Due to the unavailability of residential beds - indeed, the unavailability of the entire work release program - Collins could not be placed in HCCC as ordered, which resulted in HCCC seeking direction from the trial court. Under these specific circumstances, we understand the trial court's consideration of the impossibility of this portion of the executed sentence as being akin to an illegal sentence that requires correction.
[¶18] Moreover, the direct commitment portion of the original sentence was, in fact, facially invalid from the start. I.C. § 35-38-2.6-1(b)(1) expressly provides that the direct placement chapter does not apply to persons convicted of sex crimes, which includes Collins's conviction for rape. In other words, the trial court had no statutory authority to order Collins's executed time to be served outside the DOC through a direct placement in HCCC.
[¶19] While a trial court has wide discretion in sentencing, it is well established that the court must act within statutorily prescribed limits. State v. Thomas, 827 N.E.2d 577, 580 (Ind.Ct.App. 2005) (considering whether the trial court exceeded its statutory authority by sentencing defendant to serve his executed sentence in the community corrections home detention program); see also Lockhart v. State, 671 N.E.2d 893, 904 (Ind.Ct.App. 1996); Niece v. State, 456 N.E.2d 1081, 1084 (Ind.Ct.App. 1983).

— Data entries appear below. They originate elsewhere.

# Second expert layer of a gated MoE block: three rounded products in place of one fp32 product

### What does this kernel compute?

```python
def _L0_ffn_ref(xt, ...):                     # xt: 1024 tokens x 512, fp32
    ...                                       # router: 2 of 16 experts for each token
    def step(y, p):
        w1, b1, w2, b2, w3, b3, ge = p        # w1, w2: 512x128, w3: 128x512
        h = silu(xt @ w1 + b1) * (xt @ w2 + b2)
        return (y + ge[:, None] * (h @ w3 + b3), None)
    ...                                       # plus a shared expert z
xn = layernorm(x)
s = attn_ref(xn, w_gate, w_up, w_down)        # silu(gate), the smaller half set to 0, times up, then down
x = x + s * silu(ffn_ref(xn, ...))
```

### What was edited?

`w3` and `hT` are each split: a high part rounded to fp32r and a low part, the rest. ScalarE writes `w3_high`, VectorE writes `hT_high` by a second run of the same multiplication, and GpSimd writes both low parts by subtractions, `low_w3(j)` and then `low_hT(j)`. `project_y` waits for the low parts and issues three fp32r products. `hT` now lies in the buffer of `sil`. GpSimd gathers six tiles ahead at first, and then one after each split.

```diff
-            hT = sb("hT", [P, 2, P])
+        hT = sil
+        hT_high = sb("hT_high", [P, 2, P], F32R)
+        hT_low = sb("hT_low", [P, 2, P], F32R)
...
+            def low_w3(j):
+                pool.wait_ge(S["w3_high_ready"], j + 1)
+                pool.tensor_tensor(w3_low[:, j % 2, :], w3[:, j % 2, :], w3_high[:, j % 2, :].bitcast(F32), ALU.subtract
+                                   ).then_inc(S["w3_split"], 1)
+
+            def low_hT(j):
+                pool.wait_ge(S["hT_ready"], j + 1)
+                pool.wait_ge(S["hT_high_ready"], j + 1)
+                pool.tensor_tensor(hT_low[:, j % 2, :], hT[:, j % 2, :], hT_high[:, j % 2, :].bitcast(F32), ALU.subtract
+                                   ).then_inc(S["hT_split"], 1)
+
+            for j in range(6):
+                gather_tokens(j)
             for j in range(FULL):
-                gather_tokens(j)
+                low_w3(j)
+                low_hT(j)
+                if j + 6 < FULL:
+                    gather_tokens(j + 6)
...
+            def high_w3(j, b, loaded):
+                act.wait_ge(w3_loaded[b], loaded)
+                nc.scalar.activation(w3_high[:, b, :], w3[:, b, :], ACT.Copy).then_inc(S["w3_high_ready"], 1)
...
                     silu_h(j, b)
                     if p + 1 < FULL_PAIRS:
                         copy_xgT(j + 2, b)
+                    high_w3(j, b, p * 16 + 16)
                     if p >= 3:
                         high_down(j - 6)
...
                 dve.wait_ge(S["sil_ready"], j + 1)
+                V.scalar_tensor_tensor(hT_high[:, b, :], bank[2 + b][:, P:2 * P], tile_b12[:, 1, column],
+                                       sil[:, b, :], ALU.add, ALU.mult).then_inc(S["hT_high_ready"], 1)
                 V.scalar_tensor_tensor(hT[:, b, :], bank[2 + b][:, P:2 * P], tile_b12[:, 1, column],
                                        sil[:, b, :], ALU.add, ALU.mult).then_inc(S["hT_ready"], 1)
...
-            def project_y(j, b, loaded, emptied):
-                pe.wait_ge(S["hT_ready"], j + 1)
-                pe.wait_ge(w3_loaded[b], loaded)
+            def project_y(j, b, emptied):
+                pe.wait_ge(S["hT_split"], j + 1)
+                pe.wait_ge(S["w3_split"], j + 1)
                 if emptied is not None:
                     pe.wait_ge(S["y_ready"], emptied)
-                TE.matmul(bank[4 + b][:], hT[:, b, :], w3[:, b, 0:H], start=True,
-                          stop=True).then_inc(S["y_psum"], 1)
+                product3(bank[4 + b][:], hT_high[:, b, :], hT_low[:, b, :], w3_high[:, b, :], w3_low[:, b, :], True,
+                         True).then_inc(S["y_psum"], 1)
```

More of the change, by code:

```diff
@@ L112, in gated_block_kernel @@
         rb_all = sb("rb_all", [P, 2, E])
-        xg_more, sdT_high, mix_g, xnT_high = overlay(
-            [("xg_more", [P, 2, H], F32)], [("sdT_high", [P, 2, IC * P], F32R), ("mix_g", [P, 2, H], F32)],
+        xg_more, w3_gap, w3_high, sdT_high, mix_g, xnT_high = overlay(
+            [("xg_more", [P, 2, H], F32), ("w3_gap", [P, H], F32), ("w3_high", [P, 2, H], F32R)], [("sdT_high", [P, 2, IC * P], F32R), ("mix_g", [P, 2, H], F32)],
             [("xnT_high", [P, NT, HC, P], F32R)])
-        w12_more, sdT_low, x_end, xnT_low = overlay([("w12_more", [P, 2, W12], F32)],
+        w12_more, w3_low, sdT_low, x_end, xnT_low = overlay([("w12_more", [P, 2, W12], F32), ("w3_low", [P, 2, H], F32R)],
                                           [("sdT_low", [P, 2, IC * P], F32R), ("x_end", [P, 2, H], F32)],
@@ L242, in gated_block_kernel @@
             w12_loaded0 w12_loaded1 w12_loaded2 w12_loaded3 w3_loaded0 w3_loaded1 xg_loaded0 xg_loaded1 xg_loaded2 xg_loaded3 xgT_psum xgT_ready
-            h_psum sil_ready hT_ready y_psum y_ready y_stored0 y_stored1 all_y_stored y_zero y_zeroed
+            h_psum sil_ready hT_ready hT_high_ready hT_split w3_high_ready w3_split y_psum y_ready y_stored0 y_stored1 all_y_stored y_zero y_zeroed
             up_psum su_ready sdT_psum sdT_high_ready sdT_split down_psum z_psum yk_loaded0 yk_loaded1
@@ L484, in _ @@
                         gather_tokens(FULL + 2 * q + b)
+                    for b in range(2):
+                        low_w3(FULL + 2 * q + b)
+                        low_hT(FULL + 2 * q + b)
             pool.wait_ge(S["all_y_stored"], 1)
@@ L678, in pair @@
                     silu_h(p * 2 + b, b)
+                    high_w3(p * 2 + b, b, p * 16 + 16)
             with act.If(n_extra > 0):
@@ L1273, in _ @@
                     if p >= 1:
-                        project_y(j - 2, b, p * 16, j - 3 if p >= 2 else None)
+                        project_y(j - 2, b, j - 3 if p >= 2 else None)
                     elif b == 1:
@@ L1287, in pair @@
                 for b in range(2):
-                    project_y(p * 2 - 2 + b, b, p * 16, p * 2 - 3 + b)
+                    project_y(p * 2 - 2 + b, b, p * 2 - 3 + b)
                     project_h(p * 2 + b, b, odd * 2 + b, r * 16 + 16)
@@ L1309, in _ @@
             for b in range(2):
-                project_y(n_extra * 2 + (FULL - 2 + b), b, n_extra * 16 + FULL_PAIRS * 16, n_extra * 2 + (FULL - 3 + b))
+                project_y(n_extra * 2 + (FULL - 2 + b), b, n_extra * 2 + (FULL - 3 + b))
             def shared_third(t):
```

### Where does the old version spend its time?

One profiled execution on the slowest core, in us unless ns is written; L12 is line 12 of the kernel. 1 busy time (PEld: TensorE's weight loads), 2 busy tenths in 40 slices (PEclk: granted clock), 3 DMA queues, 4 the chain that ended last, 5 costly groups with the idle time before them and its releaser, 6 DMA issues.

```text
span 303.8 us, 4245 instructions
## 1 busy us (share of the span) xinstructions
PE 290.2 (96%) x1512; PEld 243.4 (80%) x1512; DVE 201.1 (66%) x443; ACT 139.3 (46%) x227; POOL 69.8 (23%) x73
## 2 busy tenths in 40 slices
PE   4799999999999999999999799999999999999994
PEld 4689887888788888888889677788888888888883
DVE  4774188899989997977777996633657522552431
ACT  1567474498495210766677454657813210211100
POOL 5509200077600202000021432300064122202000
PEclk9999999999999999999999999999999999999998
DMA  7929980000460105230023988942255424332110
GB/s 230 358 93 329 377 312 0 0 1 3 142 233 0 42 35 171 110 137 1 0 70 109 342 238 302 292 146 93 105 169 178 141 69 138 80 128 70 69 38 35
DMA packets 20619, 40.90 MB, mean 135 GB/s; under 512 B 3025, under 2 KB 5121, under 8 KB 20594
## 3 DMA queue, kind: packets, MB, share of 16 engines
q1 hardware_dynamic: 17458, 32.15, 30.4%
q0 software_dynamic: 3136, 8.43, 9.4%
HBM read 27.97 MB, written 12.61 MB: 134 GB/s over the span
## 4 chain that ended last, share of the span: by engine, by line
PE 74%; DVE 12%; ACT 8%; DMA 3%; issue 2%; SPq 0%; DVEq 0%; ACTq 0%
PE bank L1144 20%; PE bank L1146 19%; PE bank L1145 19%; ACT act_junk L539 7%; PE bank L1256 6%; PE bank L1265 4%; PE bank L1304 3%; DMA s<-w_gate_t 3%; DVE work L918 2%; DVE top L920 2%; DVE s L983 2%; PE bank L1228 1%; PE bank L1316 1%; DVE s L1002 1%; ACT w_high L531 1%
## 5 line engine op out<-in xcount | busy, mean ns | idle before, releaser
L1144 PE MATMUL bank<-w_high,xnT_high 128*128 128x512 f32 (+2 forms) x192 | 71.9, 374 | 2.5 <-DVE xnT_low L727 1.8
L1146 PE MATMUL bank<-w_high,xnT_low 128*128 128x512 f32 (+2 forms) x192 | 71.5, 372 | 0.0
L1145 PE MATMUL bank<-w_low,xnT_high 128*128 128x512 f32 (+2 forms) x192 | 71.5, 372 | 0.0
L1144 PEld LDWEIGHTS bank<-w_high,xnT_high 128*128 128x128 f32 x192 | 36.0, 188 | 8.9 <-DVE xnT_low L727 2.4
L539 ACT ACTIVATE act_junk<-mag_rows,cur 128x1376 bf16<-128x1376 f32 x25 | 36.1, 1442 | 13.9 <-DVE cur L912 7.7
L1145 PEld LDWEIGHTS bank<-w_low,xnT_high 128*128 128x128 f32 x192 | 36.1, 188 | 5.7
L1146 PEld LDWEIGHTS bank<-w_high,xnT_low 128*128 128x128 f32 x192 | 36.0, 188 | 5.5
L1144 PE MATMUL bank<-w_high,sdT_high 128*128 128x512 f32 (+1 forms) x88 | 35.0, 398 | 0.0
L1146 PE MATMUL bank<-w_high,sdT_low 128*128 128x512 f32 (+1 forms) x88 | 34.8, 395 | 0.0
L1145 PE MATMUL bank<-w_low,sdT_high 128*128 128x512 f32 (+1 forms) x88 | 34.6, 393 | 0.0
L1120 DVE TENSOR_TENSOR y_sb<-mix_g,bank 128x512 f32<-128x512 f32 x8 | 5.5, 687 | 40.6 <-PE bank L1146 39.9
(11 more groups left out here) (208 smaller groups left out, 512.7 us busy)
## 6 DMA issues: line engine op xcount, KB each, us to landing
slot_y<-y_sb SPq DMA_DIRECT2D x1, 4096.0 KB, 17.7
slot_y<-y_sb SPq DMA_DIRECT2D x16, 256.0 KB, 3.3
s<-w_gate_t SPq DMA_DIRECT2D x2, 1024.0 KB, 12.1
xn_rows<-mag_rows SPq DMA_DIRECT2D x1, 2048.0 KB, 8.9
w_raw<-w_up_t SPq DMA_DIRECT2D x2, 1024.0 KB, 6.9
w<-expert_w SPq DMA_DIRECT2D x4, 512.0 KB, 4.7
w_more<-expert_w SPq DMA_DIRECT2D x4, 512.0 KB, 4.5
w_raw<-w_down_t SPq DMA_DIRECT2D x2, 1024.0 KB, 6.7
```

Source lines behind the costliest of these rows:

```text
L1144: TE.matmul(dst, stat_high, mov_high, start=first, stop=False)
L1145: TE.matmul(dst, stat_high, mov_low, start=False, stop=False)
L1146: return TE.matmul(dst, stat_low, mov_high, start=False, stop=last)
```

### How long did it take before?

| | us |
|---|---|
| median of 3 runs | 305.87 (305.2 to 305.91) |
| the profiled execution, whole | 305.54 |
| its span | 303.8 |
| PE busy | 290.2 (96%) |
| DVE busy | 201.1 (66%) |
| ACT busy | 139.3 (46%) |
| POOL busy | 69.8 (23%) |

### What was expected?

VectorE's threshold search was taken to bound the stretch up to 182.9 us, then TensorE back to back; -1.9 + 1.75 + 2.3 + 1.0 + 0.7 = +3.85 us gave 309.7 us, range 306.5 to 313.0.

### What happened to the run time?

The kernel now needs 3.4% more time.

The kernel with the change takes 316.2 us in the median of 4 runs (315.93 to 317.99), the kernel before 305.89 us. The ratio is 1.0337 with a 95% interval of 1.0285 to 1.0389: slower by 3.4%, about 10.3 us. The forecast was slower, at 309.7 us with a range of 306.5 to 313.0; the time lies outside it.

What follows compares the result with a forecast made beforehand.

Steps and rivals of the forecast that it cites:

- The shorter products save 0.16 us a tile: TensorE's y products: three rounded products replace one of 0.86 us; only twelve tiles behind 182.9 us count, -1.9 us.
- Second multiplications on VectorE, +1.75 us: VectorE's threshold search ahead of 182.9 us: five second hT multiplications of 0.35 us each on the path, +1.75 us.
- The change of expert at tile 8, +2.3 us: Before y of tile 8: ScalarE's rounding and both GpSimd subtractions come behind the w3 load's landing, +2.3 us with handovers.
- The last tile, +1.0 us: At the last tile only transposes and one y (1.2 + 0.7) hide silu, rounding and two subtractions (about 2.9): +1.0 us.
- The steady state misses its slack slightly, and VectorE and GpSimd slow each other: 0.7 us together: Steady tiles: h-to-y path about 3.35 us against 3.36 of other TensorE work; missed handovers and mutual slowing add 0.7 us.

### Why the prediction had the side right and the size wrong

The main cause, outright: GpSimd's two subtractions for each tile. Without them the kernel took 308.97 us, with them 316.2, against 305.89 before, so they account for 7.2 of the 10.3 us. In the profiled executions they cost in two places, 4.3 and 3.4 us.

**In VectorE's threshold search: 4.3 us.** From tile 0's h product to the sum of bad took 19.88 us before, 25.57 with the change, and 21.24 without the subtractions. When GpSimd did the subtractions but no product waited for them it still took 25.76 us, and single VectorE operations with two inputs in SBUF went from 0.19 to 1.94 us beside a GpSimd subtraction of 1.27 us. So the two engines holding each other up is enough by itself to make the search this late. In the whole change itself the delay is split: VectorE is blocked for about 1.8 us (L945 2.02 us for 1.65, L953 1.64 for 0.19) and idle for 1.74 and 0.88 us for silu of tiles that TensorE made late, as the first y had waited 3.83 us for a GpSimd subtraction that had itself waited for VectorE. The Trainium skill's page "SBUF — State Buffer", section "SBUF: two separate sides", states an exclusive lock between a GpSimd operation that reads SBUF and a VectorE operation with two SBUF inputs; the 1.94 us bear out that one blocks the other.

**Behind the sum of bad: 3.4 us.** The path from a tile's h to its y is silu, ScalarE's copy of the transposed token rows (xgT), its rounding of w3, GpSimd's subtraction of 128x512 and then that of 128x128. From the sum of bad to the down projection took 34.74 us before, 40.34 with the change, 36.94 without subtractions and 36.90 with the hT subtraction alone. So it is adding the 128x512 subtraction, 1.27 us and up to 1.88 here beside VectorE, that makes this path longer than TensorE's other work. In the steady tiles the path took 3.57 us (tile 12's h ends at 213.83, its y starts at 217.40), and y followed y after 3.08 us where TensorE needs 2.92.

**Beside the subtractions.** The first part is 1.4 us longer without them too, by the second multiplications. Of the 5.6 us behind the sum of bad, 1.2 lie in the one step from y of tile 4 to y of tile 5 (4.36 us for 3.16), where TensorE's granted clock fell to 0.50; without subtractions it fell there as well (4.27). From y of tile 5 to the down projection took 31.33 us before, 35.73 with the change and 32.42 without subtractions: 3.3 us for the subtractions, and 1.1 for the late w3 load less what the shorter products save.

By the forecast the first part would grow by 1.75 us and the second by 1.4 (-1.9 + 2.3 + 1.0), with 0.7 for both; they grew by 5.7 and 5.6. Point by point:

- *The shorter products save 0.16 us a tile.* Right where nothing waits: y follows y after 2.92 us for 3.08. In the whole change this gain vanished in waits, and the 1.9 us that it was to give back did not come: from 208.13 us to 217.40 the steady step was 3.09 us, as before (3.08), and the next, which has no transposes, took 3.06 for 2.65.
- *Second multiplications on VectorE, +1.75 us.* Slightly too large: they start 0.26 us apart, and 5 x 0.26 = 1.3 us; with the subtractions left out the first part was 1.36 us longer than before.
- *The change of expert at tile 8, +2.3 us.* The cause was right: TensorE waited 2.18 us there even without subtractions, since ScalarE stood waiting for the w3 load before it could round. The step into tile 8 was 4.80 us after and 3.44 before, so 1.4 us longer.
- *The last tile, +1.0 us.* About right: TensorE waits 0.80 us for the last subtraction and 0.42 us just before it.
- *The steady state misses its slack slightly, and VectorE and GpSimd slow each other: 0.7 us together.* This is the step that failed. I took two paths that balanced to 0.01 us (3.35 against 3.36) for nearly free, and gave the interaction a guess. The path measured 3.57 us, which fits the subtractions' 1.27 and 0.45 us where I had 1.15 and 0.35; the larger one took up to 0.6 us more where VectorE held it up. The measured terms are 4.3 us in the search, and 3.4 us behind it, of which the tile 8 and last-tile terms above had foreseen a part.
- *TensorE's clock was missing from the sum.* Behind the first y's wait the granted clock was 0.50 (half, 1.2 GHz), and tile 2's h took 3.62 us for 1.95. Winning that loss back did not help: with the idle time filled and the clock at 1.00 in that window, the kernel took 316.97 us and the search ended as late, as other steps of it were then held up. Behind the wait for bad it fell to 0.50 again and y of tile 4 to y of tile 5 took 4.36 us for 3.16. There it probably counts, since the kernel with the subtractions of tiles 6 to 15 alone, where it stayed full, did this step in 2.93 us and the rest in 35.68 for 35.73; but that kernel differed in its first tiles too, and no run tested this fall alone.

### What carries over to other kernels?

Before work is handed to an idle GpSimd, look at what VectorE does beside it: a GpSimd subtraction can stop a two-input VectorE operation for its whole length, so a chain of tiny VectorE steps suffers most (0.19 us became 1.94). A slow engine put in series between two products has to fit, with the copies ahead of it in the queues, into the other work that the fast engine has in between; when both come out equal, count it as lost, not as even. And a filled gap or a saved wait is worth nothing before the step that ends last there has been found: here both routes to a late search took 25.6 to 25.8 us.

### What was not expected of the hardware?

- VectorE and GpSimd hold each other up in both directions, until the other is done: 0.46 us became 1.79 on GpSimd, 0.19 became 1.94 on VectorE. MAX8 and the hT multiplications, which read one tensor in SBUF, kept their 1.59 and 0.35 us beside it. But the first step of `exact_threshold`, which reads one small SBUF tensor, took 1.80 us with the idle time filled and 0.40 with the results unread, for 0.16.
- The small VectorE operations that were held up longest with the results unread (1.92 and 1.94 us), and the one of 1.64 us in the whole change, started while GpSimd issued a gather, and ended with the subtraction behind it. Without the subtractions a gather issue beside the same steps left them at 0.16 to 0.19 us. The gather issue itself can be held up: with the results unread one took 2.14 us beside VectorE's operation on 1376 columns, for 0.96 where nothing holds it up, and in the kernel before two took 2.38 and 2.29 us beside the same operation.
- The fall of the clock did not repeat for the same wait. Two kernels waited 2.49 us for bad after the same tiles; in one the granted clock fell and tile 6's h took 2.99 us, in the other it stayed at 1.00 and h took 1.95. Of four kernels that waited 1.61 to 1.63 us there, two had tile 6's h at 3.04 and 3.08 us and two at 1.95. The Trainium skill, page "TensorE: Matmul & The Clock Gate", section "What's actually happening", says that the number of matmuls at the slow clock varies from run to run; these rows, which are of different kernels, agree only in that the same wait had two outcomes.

A sentence which is contrary to, or violative of, the penalty mandated by the applicable statute is an illegal sentence. Id. When the sentence imposed by the trial court is found to be improper, it is the general if not unanimous rule that the trial court has the power to vacate the illegal sentence and impose a
proper one. Williams v. State, 494 N.E.2d 1001, 1004 (Ind.Ct.App. 1986); see Devaney v. State, 578 N.E.2d 386, 389 (Ind.Ct.App. 1991) (holding that it is the duty of the appellate courts to bring illegal sentences into compliance even if the correction subsequently increases the sentence). Imposition of the corrected sentence does not run afoul of the prohibition against double jeopardy.Lockhart, 671 N.E.2d at 904.
[¶20] The trial court had the authority to correct the impossible and illegal sentence in this case and, contrary to Collins's suggestion, could not simply change the fifth year of executed time to a direct commitment to home detention through HCCC. See I.C. § 35-38-2.6-1(b)(1). The trial court could only order the executed time for the rape conviction to be served in the DOC. Accordingly, we affirm this part of the corrected sentence.
[¶21] Finally, we cannot ignore the fact that the trial court improperly ordered Collins to serve his sixth year of executed time via a direct commitment to home detention through HCCC. As addressed above, Collins is not statutorily entitled to such an alternative placement. On remand, the trial court is directed to correct the sentence, which may include modifying that year from executed to suspended time to be served on home detention. Cf. Perry v. State, 25 N.E.3d 771,771 (Ind.Ct.App. 2015) (addressing, in another context, the legal distinction between the use of home detention as a condition of probation and the use of home detention as a direct placement in community corrections), trans. denied.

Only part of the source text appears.